At the current NTA of $2.23, securityholders are facing capital losses on their original investment of about 18 per cent. The Ellerston GEMS Fund was marketed in tandem with a gearing offer from ANZ allowing investors to pay 50 cents and borrow the remaining $2 from ANZ. That strategy would have backfired badly.
The delisting proposal will allow Ellerston to retain management fees while giving frustrated investors an opportunity to either get out or wait for a turnaround in performance. CPH owns about 14 per cent of the fund but will not be participating in any redemption.
Turning to Challenger Financial Services, which is owned 20 per cent by CPH, Packer keeps a close eye on the business through his position as non-executive director. His chosen CEO, Mike Tilley, stepped down today after four years in the job. He will be replaced by his deputy, Dominic Stevens.

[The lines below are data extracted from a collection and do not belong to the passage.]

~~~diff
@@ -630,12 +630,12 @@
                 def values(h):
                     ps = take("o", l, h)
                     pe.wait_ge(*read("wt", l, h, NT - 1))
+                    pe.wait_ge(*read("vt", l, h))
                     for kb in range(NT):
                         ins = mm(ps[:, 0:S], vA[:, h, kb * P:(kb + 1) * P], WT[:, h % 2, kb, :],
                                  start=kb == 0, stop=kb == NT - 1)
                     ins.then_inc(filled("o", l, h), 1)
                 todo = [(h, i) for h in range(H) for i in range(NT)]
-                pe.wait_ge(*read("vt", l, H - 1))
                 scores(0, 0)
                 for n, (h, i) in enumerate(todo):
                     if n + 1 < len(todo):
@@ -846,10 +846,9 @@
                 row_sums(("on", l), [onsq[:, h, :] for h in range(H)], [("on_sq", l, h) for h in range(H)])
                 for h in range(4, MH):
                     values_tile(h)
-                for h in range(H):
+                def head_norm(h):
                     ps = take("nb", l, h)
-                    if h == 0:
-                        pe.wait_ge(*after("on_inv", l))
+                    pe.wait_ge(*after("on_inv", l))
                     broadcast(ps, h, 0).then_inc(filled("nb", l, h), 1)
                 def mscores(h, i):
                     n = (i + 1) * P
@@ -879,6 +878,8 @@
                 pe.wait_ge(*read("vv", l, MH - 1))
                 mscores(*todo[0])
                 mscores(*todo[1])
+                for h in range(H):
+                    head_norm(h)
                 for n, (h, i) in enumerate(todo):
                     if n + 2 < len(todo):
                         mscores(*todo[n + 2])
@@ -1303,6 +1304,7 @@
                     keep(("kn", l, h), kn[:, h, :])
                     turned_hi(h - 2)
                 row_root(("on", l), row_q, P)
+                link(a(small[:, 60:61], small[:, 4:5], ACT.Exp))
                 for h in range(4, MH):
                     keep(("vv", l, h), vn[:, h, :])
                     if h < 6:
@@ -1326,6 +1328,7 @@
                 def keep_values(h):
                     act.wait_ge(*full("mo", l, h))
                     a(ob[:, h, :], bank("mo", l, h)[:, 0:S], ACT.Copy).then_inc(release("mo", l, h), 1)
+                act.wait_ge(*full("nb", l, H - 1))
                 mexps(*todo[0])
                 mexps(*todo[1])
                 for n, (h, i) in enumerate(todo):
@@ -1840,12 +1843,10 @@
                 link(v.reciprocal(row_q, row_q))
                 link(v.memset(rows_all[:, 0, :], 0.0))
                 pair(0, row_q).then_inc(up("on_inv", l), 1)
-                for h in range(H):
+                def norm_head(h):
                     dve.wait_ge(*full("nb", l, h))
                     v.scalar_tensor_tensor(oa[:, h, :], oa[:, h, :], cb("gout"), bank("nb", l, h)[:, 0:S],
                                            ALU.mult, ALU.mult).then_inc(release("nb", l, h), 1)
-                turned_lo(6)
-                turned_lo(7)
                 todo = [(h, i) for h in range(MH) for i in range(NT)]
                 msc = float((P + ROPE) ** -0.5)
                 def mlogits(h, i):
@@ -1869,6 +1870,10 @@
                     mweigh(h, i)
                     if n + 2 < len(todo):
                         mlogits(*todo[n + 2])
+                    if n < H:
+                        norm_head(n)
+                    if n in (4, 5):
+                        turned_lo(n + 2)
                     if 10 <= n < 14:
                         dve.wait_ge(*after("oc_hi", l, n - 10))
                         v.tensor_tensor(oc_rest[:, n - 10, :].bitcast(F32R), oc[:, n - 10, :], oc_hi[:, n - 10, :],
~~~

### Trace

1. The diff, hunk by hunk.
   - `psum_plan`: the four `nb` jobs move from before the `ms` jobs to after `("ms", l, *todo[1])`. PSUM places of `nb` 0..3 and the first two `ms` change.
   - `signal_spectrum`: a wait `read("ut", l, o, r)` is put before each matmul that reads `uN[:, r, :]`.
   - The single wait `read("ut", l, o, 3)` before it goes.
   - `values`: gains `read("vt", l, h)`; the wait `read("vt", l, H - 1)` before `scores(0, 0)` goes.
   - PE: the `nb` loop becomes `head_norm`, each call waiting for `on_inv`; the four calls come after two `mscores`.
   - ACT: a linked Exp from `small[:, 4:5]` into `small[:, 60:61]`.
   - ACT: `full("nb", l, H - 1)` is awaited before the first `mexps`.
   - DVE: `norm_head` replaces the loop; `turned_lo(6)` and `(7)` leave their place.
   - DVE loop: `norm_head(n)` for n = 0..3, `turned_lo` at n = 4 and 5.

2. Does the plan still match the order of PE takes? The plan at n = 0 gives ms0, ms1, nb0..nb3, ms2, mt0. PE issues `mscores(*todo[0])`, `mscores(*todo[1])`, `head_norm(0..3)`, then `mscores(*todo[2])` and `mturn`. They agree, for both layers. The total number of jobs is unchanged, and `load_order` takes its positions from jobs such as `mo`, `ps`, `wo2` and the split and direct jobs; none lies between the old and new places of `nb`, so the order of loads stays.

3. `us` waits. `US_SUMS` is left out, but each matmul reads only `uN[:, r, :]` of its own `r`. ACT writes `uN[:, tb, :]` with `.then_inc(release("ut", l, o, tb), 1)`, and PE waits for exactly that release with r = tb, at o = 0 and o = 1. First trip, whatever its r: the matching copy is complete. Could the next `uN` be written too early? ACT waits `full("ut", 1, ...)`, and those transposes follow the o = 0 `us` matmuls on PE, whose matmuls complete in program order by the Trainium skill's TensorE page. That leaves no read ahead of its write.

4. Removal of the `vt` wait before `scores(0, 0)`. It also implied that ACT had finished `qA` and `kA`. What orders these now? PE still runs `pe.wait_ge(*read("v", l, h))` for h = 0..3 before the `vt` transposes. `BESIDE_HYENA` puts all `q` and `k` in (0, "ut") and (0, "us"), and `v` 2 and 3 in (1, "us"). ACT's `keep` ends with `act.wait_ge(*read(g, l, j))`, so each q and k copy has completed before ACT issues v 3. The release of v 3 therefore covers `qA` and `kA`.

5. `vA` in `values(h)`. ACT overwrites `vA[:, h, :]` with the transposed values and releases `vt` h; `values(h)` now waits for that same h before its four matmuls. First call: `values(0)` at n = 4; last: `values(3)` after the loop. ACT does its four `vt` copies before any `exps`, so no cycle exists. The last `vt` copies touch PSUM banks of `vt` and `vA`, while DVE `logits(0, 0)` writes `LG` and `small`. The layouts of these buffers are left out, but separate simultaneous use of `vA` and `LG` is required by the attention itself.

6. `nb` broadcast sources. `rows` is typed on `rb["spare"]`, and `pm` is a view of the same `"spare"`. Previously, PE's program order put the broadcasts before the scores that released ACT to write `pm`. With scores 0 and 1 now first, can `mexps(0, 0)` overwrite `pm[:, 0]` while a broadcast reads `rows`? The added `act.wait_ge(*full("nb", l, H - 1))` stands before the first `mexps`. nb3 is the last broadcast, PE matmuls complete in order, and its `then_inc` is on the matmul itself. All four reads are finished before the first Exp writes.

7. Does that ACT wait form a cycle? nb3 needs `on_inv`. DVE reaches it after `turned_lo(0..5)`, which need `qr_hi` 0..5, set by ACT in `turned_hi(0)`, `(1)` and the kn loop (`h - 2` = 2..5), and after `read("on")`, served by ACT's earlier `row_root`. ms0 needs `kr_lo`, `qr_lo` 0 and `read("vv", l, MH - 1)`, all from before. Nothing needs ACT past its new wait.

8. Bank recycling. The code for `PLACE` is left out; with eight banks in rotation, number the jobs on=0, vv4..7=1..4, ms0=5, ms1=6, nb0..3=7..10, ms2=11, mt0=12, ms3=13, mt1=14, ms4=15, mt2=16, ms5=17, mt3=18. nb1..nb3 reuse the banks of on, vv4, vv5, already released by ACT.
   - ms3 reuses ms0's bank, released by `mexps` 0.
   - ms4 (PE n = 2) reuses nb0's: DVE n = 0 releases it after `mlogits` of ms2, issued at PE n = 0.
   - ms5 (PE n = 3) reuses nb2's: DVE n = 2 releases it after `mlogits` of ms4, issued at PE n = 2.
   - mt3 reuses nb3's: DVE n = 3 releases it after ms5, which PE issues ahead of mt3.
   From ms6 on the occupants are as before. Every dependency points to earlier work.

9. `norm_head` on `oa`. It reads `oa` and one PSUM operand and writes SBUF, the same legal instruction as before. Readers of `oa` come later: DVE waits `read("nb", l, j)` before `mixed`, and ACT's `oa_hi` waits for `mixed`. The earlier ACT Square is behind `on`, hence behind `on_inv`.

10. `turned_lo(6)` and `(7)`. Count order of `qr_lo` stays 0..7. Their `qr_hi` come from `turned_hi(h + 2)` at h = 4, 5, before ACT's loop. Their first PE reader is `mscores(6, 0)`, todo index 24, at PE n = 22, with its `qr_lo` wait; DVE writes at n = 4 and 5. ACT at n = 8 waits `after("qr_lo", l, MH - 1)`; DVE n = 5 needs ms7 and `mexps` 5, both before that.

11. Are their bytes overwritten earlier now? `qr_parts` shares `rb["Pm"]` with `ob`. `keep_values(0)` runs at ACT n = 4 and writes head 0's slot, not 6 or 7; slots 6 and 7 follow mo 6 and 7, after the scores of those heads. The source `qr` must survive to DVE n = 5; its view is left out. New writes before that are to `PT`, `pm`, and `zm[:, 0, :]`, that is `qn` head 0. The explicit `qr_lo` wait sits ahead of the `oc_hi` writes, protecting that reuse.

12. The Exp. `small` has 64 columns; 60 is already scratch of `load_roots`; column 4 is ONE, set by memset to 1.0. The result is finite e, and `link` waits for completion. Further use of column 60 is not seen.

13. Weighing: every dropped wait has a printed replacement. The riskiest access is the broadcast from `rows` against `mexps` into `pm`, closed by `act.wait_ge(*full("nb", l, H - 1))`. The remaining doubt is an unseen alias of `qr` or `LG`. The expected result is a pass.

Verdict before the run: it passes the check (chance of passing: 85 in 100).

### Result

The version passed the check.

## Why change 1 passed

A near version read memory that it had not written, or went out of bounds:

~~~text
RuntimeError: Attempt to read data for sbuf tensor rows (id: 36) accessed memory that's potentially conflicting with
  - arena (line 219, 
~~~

Tilley effectively cleaned the slate for Stevens by pulling out of financial planning at a loss of $20 million and writing off various strategic investments. Areas that Tilley could not control, such as movements in markets, caused a $270 million hit to the accounts.
Chairman Peter Polson said Tilley's departure was through mutual agreement. He said the analysis of Tilley's achievements should be seen from the perspective of the company's liquidity and balance sheet strength. Challenger has $750 million in excess capital and low gearing at a corporate level.
Polson said Packer continued to play an active role at board level. He said the delisting of Ellerston GEMs had no implications for Challenger, which has been touted as a possible CPH privatisation prospect.
Challenger is maintaining an optimistic view of the securitisation market. Stevens says mortgage origination deals will return in the next year but in smaller tranches than previously.
Stevens says one of the biggest opportunities for Challenger is in annuities, a business that has been boosted by $1.5 billion with the purchase of the AXA annuities book. He says fixed rate, fixed term annuity products will come back in to fashion.
Challenger's funds management operations suffered a 19 per cent decline in assets under management in the period, but Stevens said the equities division was "doing OK”.